Q Is that how liberal churches can become more relevant?

A Of course. I mean, who ends up taking on the Christian right? It’s the new atheists rather than the people who should have smelled these people out from the beginning. They give them credibility and acceptance in the name of tolerance and inclusiveness. What they forgot is that heretics exist and these people are heretics.

Q You’ve talked about societies that lose the understanding of the sacred. Do you think that’s where we are now? 

A Well, of course we’ve lost the capacity for the sacred. Everything is reduced to a vulgar cash value. The Arctic summer ice starts melting, and all we can think about are scooping up the last vestiges of the fish stocks and the oil and the minerals. The planet is being destroyed. Societies that lose the capacity for the sacred commit collective suicide, and that’s what we’re doing.

Q How can we regain that lost understanding?

A I don’t know, because it’s just getting worse and worse. Canada is as bad as the U.S. It’s walked away from the Kyoto Protocol, it’s building the Keystone XL pipeline, it’s exploiting the tar sands. Where do they think this is going to end?
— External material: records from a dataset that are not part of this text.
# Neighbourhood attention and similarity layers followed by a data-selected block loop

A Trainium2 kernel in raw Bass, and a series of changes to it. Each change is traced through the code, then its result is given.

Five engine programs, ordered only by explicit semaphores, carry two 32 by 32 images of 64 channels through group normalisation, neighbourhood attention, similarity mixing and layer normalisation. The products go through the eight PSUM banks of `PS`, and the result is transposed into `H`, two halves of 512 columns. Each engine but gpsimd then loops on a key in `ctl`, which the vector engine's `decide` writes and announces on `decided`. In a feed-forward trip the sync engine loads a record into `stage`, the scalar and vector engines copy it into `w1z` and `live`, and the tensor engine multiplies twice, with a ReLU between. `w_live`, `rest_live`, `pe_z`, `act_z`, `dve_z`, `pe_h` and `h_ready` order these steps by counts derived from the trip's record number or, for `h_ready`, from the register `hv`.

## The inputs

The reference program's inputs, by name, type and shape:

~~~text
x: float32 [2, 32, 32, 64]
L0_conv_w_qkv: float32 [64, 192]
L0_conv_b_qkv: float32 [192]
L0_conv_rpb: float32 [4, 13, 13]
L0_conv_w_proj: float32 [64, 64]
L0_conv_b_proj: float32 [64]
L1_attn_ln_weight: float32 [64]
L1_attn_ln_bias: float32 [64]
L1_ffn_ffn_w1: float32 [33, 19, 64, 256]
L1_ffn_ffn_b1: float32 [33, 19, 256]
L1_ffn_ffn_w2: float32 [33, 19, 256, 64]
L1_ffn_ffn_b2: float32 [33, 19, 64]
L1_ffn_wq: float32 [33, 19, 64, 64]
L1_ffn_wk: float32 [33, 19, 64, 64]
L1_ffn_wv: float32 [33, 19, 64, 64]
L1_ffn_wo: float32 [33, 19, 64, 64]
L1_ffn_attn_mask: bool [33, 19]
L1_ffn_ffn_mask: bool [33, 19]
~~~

Q In 2011, you were arrested at an Occupy Wall Street demonstration outside Goldman Sachs headquarters. You’ve said you feel more of a connection with the movement than you do with church. Why is that?

A Because people in the movement are actually fighting back. The church long ago stopped speaking prophetically within the wider society for fear of offending a splintered base, which was partly evangelical. The other half was aging liberals. It’s really sad that the church has become such a marginal force within the wider society, which was not true in the 1960s.

Q What do you think happened?

A Well, the white liberal church walked out on Martin Luther King’s call for economic justice. Racial justice, or a kind of legalistic reconfiguring, was fine, but challenging systems of economic power was something that made them very uncomfortable. I think they busied themselves with a kind of “How is it with me?” spirituality, which is really narcissistic. I think genuine spirituality is always built around acts of resistance, as Martin Luther King wrote. You go into most churches, and there’s a particular economic stratum and a particular racial stratum. Outsiders are not really present.

Q What kind of role would you like to see liberal churches play in the Occupy movement?

A I’d like to see clergy go down and get arrested, but they’re too scared.

You’ve said that everything you fight for may be worse by the end of your life. Yet you still think it’s worthwhile.

A Yes, because faith is not about what you accomplish. Faith is about fighting for the good, in so far as we can determine it, and then letting it go. We believe that it goes somewhere even if all the empirical evidence says otherwise.

That’s what faith is. It’s not about Jesus giving me a Cadillac or something. Faith is accompanied by tremendous doubt. So one believes finally that the good attracts the good, but it may be that, within our lifetime, everything we see deteriorates. But that doesn’t invalidate what we’ve done.

Q What keeps you motivated?

A Anger at how the oppressed are treated, and the fact that I don’t sever my connections with the oppressed. I just spent two years in the poorest pockets of the United States. I teach inmates. I keep the reality of the oppressed personal. When you see people like that who suffer, not to act is a kind of betrayal. Plus, I spent 20 years in places like Gaza and southern Sudan. I know what it’s like to live in that kind of poverty and despair.

Q Reading your books, it’s hard not to feel despair.

A Sure, but you can’t talk about hope if you don’t confront what’s real. Otherwise, hope becomes an illusion, and I’m not interested in illusions. The first step toward the capacity for hope is the recognition of where we are. If we refuse to recognize where we are, then everything we do is futile.

Q How can we remain hopeful?

A By building movements. When I was arrested in front of Goldman Sachs, we should have had 100 clergy with us. Where were they? Too busy.